### EXERCISE INSTRUCTIONS
Could you filter the data below down to the lines that hold the word "steady"?

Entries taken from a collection
•••••
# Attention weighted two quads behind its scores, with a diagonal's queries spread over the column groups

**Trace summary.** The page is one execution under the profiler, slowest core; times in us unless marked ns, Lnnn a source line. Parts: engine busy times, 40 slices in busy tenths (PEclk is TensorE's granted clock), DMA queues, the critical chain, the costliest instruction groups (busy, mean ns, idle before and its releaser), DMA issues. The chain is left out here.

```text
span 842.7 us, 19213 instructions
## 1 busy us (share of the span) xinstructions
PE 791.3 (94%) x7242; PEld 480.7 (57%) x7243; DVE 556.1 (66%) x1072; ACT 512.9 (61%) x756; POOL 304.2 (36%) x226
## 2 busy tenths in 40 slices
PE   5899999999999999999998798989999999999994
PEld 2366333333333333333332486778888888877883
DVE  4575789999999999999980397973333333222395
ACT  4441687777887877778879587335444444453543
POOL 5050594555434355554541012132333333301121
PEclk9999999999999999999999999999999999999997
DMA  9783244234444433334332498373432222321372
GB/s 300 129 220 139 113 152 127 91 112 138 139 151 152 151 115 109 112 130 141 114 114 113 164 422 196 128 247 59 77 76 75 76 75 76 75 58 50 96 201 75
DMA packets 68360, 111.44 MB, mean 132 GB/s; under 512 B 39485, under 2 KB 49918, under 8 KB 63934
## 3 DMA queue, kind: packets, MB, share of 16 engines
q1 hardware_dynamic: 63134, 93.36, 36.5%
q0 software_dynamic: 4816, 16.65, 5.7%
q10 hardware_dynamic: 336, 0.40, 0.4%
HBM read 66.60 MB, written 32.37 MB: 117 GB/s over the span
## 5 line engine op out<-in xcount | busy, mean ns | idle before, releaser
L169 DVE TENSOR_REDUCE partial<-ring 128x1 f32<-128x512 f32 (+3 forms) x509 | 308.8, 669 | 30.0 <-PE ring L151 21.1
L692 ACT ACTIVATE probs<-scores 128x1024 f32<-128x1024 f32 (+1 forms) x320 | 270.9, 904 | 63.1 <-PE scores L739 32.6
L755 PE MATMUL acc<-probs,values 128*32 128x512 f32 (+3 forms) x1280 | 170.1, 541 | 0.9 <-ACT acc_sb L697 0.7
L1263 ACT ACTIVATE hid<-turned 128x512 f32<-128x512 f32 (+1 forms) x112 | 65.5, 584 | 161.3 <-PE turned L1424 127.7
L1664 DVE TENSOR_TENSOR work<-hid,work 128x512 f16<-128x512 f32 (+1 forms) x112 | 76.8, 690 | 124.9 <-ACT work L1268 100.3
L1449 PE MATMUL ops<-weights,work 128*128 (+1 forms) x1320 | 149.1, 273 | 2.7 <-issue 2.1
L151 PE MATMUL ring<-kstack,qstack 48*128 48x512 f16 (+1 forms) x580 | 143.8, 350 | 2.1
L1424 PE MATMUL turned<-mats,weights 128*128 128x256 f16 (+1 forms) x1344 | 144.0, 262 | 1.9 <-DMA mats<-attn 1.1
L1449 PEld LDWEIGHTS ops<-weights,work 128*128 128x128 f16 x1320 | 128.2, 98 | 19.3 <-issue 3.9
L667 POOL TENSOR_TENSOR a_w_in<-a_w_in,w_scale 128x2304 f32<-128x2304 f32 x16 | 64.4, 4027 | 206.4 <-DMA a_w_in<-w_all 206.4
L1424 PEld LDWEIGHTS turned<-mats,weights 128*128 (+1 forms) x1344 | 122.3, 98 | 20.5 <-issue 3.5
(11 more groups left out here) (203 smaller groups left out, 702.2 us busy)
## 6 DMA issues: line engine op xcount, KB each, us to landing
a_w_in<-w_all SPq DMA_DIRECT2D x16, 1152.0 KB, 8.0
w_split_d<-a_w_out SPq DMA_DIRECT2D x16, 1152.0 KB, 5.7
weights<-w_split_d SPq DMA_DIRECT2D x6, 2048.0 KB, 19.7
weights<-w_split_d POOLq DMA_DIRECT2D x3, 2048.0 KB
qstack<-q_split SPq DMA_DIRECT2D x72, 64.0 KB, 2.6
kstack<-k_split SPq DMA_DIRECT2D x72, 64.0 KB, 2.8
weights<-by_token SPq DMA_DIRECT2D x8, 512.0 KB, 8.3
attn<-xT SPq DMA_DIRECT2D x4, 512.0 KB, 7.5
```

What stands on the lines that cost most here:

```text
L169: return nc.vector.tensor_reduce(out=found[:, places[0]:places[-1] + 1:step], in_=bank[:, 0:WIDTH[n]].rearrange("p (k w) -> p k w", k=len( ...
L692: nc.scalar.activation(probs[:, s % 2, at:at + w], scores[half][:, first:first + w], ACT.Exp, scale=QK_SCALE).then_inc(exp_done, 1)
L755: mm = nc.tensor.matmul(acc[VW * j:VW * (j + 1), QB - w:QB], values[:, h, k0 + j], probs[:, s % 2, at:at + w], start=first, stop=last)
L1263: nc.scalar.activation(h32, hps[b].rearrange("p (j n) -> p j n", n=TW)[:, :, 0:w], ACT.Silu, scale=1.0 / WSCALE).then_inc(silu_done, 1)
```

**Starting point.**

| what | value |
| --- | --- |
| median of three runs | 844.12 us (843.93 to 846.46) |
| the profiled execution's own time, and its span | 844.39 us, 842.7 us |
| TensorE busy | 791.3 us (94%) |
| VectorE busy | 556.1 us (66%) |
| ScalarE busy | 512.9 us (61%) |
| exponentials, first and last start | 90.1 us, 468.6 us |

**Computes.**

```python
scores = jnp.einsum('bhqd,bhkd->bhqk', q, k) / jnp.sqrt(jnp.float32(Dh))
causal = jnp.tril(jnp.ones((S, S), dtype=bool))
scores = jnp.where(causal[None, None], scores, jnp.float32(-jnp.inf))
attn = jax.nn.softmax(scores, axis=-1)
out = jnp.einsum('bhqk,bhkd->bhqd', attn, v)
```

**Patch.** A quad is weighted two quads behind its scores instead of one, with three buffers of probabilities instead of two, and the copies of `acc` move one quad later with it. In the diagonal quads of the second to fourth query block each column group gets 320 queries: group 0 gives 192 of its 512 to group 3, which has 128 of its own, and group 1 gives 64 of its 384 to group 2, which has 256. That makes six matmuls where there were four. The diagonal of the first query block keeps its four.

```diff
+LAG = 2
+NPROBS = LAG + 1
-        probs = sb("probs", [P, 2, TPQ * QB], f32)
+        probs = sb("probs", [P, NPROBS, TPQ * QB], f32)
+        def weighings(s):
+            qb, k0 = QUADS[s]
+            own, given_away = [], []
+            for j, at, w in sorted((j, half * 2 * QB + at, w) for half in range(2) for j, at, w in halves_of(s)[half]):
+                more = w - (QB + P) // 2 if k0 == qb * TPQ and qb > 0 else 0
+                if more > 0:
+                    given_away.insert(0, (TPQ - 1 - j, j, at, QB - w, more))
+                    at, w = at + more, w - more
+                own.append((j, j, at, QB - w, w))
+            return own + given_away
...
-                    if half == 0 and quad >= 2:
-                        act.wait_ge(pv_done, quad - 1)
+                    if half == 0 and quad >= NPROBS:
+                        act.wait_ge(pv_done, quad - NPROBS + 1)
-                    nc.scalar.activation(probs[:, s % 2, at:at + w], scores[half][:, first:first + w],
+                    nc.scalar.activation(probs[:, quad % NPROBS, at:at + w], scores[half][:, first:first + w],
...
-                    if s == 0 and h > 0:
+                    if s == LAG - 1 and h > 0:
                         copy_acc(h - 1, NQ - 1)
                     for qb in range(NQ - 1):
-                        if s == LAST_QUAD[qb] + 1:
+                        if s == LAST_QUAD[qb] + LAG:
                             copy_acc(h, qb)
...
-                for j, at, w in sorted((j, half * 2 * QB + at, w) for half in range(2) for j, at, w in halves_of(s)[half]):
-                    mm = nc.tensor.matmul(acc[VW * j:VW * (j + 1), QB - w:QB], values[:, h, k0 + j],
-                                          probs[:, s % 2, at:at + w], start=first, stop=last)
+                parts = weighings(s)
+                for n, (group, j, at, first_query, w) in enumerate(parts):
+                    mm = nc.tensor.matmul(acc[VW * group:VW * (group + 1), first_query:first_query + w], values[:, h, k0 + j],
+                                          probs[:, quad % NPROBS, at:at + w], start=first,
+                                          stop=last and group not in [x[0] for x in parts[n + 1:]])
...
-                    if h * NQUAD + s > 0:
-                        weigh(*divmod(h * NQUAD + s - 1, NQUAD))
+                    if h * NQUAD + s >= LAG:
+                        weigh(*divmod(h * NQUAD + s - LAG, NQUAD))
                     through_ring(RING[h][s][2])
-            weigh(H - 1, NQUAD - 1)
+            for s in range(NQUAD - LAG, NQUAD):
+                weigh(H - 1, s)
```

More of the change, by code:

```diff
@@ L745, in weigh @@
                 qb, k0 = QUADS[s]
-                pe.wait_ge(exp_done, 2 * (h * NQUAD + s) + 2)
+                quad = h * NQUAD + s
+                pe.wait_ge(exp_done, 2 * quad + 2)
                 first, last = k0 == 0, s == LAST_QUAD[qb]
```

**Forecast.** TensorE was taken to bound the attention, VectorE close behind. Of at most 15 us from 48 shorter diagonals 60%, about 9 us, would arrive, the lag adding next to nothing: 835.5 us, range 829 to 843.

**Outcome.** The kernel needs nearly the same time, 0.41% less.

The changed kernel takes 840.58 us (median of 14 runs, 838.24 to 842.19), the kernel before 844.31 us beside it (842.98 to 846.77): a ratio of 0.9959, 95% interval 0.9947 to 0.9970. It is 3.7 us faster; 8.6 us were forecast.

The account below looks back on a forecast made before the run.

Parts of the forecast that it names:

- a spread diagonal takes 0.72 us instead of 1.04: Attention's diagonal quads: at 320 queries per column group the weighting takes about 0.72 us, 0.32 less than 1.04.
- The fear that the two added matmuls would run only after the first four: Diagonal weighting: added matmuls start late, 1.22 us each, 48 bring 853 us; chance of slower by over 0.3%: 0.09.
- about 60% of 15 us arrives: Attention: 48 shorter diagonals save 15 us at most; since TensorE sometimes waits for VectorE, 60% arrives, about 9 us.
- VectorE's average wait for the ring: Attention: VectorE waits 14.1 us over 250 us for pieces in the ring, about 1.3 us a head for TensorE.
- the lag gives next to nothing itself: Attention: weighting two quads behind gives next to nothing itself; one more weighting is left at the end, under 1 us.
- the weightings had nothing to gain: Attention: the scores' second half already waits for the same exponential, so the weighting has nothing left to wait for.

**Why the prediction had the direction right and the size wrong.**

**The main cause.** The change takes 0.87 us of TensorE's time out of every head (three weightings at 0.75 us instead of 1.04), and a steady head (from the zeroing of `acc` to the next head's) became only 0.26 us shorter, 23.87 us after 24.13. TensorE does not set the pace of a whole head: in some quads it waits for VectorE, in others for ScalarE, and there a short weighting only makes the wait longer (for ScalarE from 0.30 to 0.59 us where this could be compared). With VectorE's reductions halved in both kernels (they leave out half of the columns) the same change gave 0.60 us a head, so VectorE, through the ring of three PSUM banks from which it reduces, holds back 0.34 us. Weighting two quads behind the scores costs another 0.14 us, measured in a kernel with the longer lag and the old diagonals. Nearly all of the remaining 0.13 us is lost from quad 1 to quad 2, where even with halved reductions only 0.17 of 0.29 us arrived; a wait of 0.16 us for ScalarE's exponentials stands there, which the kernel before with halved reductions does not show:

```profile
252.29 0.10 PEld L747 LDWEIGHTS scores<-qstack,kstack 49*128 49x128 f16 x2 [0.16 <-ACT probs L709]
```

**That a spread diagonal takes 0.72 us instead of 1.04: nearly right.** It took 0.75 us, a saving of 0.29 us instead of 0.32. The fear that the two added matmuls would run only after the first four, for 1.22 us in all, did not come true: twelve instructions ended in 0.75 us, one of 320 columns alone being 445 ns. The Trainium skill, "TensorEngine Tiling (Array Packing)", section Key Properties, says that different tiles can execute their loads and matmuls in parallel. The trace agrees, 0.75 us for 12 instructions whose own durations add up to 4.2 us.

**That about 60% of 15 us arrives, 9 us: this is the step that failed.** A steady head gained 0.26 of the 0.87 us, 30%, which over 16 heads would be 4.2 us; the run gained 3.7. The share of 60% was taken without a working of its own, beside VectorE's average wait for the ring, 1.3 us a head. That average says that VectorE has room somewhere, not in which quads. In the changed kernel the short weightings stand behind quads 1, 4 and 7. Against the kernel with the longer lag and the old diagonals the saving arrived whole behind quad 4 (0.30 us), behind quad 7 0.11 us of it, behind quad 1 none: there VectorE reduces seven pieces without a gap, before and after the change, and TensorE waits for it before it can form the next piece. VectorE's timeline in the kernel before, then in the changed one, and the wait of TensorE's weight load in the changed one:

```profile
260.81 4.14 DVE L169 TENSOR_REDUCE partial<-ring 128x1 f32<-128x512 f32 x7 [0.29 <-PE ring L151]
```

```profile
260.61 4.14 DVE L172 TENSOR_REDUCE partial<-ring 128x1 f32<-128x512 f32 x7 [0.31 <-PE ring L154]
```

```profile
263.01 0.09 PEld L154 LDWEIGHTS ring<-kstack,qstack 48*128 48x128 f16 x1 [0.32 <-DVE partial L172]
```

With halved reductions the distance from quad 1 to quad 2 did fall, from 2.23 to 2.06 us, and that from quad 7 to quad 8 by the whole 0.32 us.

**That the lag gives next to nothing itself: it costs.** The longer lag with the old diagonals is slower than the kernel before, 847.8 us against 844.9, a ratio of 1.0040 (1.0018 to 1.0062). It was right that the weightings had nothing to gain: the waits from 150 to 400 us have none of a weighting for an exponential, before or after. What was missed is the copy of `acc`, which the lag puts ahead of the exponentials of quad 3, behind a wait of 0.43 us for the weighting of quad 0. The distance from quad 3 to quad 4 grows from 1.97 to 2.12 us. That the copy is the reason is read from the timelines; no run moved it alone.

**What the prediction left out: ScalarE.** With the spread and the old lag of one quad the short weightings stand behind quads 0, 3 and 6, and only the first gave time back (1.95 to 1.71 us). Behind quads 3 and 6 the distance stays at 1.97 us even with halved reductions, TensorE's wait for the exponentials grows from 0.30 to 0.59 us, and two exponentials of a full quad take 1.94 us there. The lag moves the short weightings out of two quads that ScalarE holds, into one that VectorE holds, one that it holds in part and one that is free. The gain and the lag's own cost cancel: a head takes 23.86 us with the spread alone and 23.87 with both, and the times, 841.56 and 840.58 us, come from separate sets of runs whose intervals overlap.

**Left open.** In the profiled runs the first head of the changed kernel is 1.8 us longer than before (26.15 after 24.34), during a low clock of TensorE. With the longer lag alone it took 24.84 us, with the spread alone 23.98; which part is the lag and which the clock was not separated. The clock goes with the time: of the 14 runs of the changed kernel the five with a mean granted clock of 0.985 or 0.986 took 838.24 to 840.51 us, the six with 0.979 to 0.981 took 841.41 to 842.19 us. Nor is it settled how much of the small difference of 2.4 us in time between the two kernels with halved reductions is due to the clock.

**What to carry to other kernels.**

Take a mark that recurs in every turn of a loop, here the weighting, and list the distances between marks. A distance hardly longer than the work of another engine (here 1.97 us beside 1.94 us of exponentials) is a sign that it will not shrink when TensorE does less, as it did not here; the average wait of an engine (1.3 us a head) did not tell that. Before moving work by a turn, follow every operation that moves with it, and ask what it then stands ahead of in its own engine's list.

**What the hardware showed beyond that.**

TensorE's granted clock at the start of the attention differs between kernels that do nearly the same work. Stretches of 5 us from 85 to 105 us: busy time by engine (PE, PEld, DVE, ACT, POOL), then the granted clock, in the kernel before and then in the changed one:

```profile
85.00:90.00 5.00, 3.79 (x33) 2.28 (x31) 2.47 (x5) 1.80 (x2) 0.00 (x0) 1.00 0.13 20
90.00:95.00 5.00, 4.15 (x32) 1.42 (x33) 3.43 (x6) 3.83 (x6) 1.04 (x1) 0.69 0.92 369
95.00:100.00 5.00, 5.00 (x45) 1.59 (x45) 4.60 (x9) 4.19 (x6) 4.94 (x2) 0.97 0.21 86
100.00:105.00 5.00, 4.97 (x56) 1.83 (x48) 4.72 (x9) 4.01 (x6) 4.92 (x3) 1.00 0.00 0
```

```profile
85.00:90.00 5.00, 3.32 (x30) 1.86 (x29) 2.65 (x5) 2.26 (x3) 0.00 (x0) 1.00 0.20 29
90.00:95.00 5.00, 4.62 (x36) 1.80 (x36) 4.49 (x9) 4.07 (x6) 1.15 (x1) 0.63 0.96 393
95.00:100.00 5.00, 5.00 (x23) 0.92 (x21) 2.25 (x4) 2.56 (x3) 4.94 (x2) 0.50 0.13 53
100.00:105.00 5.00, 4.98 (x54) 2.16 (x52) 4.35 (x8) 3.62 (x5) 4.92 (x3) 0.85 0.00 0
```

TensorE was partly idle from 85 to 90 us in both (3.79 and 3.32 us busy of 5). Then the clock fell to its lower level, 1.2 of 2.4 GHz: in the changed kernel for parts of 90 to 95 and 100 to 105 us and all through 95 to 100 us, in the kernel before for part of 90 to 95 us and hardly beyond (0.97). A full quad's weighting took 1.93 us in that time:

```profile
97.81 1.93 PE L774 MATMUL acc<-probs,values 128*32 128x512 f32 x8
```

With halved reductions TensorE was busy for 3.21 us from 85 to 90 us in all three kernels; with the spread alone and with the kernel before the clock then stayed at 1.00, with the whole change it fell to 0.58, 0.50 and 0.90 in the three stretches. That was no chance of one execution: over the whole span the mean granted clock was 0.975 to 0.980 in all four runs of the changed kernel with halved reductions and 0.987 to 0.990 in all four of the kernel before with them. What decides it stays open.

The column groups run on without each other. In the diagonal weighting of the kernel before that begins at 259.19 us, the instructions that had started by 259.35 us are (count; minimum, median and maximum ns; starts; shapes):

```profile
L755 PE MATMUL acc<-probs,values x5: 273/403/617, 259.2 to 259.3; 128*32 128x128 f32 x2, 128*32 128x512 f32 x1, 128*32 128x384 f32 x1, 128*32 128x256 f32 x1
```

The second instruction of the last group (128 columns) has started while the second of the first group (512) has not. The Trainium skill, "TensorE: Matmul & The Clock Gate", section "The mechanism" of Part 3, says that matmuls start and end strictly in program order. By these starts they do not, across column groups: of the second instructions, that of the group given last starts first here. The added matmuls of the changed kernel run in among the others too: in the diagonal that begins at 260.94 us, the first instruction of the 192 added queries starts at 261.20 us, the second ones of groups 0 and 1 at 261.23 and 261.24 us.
•••••
### SOLUTION TO THE EXERCISE
**The main cause.** The change takes 0.87 us of TensorE's time out of every head (three weightings at 0.75 us instead of 1.04), and a steady head (from the zeroing of `acc` to the next head's) became only 0.26 us shorter, 23.87 us after 24.13. TensorE does not set the pace of a whole head: in some quads it waits for VectorE, in others for ScalarE, and there a short weighting only makes the wait longer (for ScalarE from 0.30 to 0.59 us where this could be compared). With VectorE's reductions halved in both kernels (they leave out half of the columns) the same change gave 0.60 us a head, so VectorE, through the ring of three PSUM banks from which it reduces, holds back 0.34 us. Weighting two quads behind the scores costs another 0.14 us, measured in a kernel with the longer lag and the old diagonals. Nearly all of the remaining 0.13 us is lost from quad 1 to quad 2, where even with halved reductions only 0.17 of 0.29 us arrived; a wait of 0.16 us for ScalarE's exponentials stands there, which the kernel before with halved reductions does not show:
**That about 60% of 15 us arrives, 9 us: this is the step that failed.** A steady head gained 0.26 of the 0.87 us, 30%, which over 16 heads would be 4.2 us; the run gained 3.7. The share of 60% was taken without a working of its own, beside VectorE's average wait for the ring, 1.3 us a head. That average says that VectorE has room somewhere, not in which quads. In the changed kernel the short weightings stand behind quads 1, 4 and 7. Against the kernel with the longer lag and the old diagonals the saving arrived whole behind quad 4 (0.30 us), behind quad 7 0.11 us of it, behind quad 1 none: there VectorE reduces seven pieces without a gap, before and after the change, and TensorE waits for it before it can form the next piece. VectorE's timeline in the kernel before, then in the changed one, and the wait of TensorE's weight load in the changed one:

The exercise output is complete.